I went into The Healthy Weigh the other day and Letha and Glenda complimented me on my outfit. The first thing out of my mouth was "Oh, thanks, but these pants give me a bit of a 'muffin top'."
Um, really? Somone offers me a nice compliment and my response has to do with something so unpleasant as fat rolling over the top of my pants (hence 'muffin top')? Really? Ick.
As soon as I said it, I wanted to stop time and then plunk each word from the air and back into my mouth before they reached Letha and Glenda's ears. REWIND!
Letha's response, "Oh. Well. I guess that's why you wear a shirt you can leave untucked!"
Isn't she just so positive?
Meanwhile I'm thinking to myself that it's such a shame that I can't seem to just accept compliments with a smile and be happy about it.
Like when someone compliments me on how much weight I've lost and how good I look. My response, "Thanks, but I still have a long way to go."
I'm so silly! Why not just leave it at "Thanks!" and be done with it?
Well, by offering up the negative, I'm defeating the compliment. I have a hard time believing too many positive things about myself. It's something I'm working on ... but every once in awhile my old brain takes back over and I lose ground, slipping back into my "Thanks, but ...." routine.

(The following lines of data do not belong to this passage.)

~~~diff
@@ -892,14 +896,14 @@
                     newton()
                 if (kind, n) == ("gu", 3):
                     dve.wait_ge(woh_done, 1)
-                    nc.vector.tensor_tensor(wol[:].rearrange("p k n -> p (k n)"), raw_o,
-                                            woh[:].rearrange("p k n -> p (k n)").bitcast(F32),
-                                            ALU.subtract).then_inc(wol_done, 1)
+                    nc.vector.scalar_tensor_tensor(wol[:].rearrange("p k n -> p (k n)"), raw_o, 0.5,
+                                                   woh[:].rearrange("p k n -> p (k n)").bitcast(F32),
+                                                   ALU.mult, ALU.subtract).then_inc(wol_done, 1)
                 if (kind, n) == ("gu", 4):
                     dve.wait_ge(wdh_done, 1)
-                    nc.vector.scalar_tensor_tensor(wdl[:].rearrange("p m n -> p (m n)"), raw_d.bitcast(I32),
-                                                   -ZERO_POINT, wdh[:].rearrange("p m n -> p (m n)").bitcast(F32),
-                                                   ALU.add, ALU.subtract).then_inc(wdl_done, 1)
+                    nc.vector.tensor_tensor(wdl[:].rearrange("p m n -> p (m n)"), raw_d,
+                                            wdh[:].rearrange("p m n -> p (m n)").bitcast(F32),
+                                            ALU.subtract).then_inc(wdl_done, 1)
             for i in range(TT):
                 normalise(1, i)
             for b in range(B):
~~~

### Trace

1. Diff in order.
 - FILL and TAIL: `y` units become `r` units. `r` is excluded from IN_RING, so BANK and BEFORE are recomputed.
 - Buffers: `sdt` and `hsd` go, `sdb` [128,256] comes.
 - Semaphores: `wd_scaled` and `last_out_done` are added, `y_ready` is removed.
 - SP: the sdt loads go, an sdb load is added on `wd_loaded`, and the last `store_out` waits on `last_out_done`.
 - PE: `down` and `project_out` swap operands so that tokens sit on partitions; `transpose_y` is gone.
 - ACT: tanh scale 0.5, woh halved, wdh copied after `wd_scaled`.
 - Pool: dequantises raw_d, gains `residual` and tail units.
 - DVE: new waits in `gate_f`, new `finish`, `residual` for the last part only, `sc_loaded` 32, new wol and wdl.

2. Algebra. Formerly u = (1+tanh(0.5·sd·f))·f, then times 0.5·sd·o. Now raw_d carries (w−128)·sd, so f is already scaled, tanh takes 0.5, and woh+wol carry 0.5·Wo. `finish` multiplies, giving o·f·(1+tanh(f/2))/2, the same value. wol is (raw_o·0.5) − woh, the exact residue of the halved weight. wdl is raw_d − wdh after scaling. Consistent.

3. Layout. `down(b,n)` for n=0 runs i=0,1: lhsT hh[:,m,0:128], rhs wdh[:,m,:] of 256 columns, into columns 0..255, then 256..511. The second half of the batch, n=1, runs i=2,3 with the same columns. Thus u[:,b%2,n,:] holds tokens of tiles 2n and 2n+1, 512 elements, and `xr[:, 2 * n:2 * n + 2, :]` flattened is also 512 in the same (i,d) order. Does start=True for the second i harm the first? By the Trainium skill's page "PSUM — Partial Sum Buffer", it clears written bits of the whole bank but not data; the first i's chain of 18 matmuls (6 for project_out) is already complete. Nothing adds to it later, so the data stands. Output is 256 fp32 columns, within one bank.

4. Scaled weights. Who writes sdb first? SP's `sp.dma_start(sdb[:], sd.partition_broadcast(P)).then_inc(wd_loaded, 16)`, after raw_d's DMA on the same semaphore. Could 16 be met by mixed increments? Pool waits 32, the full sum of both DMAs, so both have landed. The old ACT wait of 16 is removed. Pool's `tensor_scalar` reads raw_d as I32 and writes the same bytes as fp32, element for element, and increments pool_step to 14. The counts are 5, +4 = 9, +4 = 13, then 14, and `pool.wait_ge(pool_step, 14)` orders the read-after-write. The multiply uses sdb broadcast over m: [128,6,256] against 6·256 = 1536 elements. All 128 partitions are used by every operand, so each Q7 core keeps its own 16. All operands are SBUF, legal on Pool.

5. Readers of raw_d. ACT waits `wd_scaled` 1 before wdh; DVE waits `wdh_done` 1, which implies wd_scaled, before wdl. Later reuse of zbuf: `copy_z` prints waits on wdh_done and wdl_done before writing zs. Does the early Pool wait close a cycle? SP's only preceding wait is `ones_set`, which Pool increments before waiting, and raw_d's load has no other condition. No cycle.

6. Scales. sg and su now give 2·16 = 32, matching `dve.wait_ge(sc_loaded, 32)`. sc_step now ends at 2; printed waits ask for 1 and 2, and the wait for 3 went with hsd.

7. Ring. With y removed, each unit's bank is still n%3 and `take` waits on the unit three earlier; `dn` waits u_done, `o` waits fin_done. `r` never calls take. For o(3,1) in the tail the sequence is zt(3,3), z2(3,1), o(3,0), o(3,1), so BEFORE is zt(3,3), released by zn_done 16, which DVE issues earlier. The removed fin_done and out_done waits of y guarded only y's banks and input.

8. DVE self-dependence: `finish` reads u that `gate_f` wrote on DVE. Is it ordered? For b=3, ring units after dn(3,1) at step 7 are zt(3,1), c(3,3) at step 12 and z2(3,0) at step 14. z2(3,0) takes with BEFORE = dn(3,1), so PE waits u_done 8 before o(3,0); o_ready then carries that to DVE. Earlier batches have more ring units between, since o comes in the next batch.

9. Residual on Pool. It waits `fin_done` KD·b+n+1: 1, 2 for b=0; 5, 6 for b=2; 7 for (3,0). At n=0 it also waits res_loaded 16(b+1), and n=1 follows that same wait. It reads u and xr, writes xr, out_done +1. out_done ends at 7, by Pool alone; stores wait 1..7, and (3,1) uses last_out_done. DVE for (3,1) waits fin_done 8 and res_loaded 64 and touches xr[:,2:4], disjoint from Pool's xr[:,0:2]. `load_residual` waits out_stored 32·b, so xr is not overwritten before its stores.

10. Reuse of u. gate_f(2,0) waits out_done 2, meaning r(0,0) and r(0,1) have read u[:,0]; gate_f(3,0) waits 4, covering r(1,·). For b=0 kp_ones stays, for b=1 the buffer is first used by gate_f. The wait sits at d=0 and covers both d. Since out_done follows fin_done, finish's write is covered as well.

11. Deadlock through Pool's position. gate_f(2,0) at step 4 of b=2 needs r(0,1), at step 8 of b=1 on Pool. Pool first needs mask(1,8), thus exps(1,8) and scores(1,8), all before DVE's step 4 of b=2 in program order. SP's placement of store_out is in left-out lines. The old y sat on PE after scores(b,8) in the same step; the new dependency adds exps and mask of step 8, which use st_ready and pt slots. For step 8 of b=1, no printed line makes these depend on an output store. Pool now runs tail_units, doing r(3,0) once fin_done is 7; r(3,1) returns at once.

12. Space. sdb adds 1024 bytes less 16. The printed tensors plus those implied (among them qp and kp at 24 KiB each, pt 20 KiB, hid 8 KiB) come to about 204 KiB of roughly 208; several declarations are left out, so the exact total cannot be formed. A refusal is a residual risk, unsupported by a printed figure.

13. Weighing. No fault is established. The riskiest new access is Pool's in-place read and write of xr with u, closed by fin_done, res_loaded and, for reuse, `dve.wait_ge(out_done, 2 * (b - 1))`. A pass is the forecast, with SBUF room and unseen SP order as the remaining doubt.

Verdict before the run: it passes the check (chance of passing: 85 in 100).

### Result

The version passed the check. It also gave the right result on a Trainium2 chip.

Those times are when I wish there was a freeze time, rewind option in life so that I could go back and remove everything after the initial "thanks".
It takes a lot for most people to offer compliments. I'm not sure why, but it seems that in our culture praising the good is almost a taboo thing. So, when someone does offer up a nice tidbit, I need to be gracious in my reception.
This is something I'm continuing to work on and will one day be successful at. In the meantime, if you offer me a compliment and my face gets all squishy while I force my lips closed after the "Thanks!", hopefully you'll understand and not take it too personally!